Wie viele Verfilmungen des beliebten Märchens aus der Gebrüder Grimm-Sammlung gab es bis jetzt? Laut Wikipedia – 28, wenn man die zahlreichen Interpretationen à la „Pretty Woman“ nicht dazu zählt. Der allergrößte Hit ist ein tschechischer Weihnachtsklassiker “Drei Haselnüsse für Aschenbrödel” (Tři oříšky pro Popelku, Václav Vorlíček, 1973). Brauchte die Welt noch eine weitere Version des liebenswerten, verwaisten Mädchens, dass auf eine sehr konventionelle Art plötzlich glücklich und reich wurde? Ja, wie die neue Cinderella-Verfilmung zeigt, sie braucht es. Woran liegt es?

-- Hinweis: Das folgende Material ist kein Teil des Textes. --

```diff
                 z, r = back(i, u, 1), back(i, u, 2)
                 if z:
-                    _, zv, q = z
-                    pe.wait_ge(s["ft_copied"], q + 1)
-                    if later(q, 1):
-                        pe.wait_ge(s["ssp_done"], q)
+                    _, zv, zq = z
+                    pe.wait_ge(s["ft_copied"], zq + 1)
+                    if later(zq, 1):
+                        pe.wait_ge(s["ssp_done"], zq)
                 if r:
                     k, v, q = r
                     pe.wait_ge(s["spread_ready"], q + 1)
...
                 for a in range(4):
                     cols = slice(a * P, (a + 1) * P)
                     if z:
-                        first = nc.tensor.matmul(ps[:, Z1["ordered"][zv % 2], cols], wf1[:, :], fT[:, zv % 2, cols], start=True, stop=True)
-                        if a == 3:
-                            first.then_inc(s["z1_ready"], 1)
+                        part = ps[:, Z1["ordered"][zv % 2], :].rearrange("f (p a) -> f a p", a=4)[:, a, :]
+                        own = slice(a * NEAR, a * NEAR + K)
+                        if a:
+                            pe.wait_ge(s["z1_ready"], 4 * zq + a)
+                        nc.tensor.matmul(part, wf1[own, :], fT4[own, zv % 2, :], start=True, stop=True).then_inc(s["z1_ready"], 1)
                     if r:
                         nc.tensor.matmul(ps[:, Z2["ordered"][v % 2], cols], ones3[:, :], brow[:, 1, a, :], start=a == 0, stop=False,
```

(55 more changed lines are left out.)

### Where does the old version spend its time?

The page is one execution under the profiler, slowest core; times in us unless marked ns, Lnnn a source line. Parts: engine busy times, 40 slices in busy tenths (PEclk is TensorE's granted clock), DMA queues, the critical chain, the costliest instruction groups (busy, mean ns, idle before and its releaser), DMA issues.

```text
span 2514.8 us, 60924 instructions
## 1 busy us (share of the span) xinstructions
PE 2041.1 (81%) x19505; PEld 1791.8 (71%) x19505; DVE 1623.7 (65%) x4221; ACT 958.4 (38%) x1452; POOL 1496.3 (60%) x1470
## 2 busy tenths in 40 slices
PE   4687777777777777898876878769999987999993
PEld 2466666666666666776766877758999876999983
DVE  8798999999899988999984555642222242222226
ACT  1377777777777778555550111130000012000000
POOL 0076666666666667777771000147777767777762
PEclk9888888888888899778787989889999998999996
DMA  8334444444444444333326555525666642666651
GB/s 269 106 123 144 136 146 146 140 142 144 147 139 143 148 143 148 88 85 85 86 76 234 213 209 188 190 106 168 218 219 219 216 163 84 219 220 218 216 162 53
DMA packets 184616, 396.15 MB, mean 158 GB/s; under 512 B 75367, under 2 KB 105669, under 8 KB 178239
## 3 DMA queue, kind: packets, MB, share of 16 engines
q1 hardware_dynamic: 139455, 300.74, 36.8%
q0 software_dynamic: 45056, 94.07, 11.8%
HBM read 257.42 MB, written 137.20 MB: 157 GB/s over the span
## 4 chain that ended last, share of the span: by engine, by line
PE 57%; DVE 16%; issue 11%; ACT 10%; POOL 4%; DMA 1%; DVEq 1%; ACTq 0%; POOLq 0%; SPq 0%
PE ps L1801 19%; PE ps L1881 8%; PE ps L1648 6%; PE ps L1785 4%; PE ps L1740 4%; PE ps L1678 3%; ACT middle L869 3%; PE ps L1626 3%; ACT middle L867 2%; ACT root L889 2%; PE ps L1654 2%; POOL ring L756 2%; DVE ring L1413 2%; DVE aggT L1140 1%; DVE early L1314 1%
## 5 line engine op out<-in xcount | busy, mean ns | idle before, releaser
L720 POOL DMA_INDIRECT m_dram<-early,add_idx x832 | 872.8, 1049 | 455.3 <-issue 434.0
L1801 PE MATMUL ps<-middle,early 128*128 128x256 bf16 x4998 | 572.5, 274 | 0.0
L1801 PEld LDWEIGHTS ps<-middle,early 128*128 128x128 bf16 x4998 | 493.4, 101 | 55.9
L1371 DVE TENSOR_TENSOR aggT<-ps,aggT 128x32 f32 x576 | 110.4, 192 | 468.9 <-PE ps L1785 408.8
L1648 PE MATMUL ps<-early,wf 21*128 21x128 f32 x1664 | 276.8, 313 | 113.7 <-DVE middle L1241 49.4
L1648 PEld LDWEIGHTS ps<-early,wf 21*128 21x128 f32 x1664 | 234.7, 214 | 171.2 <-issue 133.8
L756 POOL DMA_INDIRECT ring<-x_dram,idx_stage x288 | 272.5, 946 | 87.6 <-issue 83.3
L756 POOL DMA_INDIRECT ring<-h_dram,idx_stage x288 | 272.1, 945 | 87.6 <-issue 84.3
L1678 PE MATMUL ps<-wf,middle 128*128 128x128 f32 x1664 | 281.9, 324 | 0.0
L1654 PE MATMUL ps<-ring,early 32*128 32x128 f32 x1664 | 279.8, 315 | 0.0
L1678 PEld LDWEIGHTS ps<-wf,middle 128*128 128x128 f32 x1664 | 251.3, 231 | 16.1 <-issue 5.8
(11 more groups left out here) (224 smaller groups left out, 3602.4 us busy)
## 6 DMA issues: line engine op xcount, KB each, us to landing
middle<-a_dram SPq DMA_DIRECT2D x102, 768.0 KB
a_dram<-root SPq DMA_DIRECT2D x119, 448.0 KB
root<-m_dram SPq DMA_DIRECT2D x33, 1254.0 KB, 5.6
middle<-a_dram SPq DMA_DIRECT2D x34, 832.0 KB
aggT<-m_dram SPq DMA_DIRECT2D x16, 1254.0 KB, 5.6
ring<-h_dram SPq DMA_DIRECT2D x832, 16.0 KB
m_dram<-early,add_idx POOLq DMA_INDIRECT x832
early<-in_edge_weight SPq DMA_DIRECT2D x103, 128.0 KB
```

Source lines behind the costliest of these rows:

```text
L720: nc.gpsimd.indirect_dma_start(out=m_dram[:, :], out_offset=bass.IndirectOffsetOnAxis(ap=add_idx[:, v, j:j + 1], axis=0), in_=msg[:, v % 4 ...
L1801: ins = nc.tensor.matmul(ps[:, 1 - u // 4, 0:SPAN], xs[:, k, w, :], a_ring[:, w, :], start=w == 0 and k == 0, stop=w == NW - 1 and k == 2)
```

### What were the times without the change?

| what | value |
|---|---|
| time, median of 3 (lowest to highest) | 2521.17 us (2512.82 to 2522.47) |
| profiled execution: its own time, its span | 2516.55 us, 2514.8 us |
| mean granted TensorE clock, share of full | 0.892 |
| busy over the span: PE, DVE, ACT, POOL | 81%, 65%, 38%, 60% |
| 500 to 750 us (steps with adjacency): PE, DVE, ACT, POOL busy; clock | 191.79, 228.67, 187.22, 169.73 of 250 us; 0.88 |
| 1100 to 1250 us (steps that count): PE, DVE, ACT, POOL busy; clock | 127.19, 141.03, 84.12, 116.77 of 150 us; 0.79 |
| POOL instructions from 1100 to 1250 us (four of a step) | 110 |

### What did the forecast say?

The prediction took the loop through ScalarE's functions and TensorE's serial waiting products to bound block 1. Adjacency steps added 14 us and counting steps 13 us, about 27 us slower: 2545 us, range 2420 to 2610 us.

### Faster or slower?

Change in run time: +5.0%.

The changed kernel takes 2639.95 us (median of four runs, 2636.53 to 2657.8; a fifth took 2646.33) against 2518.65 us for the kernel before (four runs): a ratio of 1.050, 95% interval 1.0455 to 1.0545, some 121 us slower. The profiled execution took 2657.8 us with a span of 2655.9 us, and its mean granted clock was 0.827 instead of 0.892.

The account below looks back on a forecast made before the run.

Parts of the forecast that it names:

Erstens, am Regisseur – dem Multitalent Kenneth Branagh. Fünf Mal wurde er für den Academy Award nominiert – je einmal als bester Hauptdarsteller, Nebendarsteller, Drehbuchautor, Regisseur sowie für den besten Kurzfilm. Branagh ist damit bislang der einzige Künstler, der in fünf verschiedenen Kategorien im Rennen für die höchste Auszeichnung der Filmwelt lag. Er gilt auch als großer Shakespeare-Interpret. Bestimmt eine gute Voraussetzung, einer verstaubten Geschichte ein neues Leben zu verpassen und sie mit Tiefgründigkeit zu versehen! Der inzwischen geadelte Brite erzählt die Cinderella-Story in Dialogen, die an höfische Kultur aus Shakespeare-Zeiten erinnern und oft die Gestalt des klassisch-britischen Zeitgeistes verbreiten.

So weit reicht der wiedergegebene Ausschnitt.